↓
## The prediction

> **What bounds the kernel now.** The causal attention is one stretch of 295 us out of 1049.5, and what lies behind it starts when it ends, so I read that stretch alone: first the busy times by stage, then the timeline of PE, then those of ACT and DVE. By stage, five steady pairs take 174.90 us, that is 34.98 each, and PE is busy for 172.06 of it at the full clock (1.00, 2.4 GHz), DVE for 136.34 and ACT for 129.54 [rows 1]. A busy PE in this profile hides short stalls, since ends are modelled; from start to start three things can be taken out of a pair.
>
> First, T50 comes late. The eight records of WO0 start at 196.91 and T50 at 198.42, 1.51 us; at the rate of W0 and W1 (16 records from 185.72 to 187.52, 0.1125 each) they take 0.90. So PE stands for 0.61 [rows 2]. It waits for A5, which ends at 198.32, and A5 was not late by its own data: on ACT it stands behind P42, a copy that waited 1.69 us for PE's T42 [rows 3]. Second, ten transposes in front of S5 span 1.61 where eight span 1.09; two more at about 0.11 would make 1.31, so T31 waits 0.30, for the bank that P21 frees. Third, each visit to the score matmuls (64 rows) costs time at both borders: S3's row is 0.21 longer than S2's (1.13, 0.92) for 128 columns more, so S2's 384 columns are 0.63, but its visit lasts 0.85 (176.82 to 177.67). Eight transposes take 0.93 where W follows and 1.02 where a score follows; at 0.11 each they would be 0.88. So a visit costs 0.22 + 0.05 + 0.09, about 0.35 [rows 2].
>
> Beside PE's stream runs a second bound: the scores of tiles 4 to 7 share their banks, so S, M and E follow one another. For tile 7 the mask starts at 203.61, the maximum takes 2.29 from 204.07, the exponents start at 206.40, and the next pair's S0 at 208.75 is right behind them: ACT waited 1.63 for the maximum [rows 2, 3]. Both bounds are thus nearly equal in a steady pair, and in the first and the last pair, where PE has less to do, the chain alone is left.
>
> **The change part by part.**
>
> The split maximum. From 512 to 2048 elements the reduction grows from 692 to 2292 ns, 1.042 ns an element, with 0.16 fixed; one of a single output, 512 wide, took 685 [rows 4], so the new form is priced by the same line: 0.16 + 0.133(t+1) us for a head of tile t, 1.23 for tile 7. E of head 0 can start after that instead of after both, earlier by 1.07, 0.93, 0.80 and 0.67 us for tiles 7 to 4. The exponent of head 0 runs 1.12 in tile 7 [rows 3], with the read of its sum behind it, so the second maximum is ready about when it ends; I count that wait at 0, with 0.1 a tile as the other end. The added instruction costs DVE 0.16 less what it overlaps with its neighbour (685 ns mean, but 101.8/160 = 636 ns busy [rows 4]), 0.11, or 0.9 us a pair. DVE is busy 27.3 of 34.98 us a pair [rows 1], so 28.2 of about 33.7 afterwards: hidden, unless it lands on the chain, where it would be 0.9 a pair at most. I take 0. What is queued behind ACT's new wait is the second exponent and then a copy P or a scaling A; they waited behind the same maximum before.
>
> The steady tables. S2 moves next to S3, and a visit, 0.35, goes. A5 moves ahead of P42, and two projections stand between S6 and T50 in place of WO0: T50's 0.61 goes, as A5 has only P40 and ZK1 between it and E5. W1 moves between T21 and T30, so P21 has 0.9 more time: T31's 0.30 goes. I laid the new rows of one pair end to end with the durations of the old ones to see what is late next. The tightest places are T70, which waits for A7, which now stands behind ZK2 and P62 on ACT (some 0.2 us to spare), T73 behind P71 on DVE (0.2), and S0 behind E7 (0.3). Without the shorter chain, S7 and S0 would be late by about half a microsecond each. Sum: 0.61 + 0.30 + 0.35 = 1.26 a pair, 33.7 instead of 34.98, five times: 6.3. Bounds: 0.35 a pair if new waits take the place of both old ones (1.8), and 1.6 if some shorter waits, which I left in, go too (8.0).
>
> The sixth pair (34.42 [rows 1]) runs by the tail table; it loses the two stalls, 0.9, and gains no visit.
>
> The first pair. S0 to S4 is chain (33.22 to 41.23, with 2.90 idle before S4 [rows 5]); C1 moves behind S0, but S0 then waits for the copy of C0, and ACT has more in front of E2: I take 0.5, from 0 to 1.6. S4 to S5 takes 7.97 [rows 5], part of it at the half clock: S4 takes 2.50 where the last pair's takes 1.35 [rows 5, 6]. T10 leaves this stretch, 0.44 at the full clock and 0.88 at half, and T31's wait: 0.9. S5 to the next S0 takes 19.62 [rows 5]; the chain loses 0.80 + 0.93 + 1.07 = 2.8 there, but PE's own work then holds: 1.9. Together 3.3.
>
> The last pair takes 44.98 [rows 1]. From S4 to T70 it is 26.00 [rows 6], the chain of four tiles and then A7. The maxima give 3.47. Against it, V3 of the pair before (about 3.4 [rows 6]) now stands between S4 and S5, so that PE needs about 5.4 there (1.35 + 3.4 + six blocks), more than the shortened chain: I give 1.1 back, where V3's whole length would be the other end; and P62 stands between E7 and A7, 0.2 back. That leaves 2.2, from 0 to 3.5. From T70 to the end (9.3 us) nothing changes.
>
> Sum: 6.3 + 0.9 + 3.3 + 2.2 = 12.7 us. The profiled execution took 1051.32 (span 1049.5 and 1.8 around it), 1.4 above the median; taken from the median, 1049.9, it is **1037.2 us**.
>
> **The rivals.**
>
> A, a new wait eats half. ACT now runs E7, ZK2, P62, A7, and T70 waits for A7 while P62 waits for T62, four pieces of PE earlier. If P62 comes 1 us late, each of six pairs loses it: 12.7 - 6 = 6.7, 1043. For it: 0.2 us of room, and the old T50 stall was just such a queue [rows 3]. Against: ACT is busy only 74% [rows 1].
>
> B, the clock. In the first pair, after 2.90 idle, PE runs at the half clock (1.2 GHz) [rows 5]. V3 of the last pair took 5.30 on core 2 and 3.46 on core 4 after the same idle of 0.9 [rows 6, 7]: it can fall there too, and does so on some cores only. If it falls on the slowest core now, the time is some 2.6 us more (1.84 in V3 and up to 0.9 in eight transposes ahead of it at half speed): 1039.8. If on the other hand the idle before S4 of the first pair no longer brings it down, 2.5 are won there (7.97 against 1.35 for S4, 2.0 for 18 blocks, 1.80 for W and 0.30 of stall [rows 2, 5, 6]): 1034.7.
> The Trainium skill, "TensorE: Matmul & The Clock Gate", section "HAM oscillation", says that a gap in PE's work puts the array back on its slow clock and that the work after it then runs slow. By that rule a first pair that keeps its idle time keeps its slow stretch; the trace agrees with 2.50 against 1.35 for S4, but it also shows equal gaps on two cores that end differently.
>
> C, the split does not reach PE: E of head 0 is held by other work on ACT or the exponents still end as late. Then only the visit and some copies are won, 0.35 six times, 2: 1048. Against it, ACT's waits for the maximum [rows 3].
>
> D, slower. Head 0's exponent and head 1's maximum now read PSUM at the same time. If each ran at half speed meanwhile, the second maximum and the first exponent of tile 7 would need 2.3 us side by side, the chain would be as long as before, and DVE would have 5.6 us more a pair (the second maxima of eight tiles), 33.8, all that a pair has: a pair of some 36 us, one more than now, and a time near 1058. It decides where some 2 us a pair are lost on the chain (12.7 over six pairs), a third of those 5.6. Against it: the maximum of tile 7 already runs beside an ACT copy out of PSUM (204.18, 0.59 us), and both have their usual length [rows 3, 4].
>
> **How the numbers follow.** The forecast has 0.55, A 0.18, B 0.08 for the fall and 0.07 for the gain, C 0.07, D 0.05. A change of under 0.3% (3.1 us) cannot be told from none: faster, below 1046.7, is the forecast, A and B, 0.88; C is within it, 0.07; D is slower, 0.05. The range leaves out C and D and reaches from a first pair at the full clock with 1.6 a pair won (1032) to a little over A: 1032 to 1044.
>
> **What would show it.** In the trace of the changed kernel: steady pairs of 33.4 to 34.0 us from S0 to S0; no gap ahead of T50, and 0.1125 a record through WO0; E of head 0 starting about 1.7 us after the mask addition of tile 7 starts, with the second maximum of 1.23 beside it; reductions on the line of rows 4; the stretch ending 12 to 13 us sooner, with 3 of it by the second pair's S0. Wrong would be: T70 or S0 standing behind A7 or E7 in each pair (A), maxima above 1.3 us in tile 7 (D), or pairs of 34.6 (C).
↑
■ YOUR TASK
Since only part of the listing is wanted, copy exactly the lines from the one holding "1.9. Together 3.3." to the one holding "5, 6]): 1034.7.", both included.

■ RESPONSE TO THE TASK
> The first pair. S0 to S4 is chain (33.22 to 41.23, with 2.90 idle before S4 [rows 5]); C1 moves behind S0, but S0 then waits for the copy of C0, and ACT has more in front of E2: I take 0.5, from 0 to 1.6. S4 to S5 takes 7.97 [rows 5], part of it at the half clock: S4 takes 2.50 where the last pair's takes 1.35 [rows 5, 6]. T10 leaves this stretch, 0.44 at the full clock and 0.88 at half, and T31's wait: 0.9. S5 to the next S0 takes 19.62 [rows 5]; the chain loses 0.80 + 0.93 + 1.07 = 2.8 there, but PE's own work then holds: 1.9. Together 3.3.
>
> The last pair takes 44.98 [rows 1]. From S4 to T70 it is 26.00 [rows 6], the chain of four tiles and then A7. The maxima give 3.47. Against it, V3 of the pair before (about 3.4 [rows 6]) now stands between S4 and S5, so that PE needs about 5.4 there (1.35 + 3.4 + six blocks), more than the shortened chain: I give 1.1 back, where V3's whole length would be the other end; and P62 stands between E7 and A7, 0.2 back. That leaves 2.2, from 0 to 3.5. From T70 to the end (9.3 us) nothing changes.
>
> Sum: 6.3 + 0.9 + 3.3 + 2.2 = 12.7 us. The profiled execution took 1051.32 (span 1049.5 and 1.8 around it), 1.4 above the median; taken from the median, 1049.9, it is **1037.2 us**.
>
> **The rivals.**
>
> A, a new wait eats half. ACT now runs E7, ZK2, P62, A7, and T70 waits for A7 while P62 waits for T62, four pieces of PE earlier. If P62 comes 1 us late, each of six pairs loses it: 12.7 - 6 = 6.7, 1043. For it: 0.2 us of room, and the old T50 stall was just such a queue [rows 3]. Against: ACT is busy only 74% [rows 1].
>
> B, the clock. In the first pair, after 2.90 idle, PE runs at the half clock (1.2 GHz) [rows 5]. V3 of the last pair took 5.30 on core 2 and 3.46 on core 4 after the same idle of 0.9 [rows 6, 7]: it can fall there too, and does so on some cores only. If it falls on the slowest core now, the time is some 2.6 us more (1.84 in V3 and up to 0.9 in eight transposes ahead of it at half speed): 1039.8. If on the other hand the idle before S4 of the first pair no longer brings it down, 2.5 are won there (7.97 against 1.35 for S4, 2.0 for 18 blocks, 1.80 for W and 0.30 of stall [rows 2, 5, 6]): 1034.7.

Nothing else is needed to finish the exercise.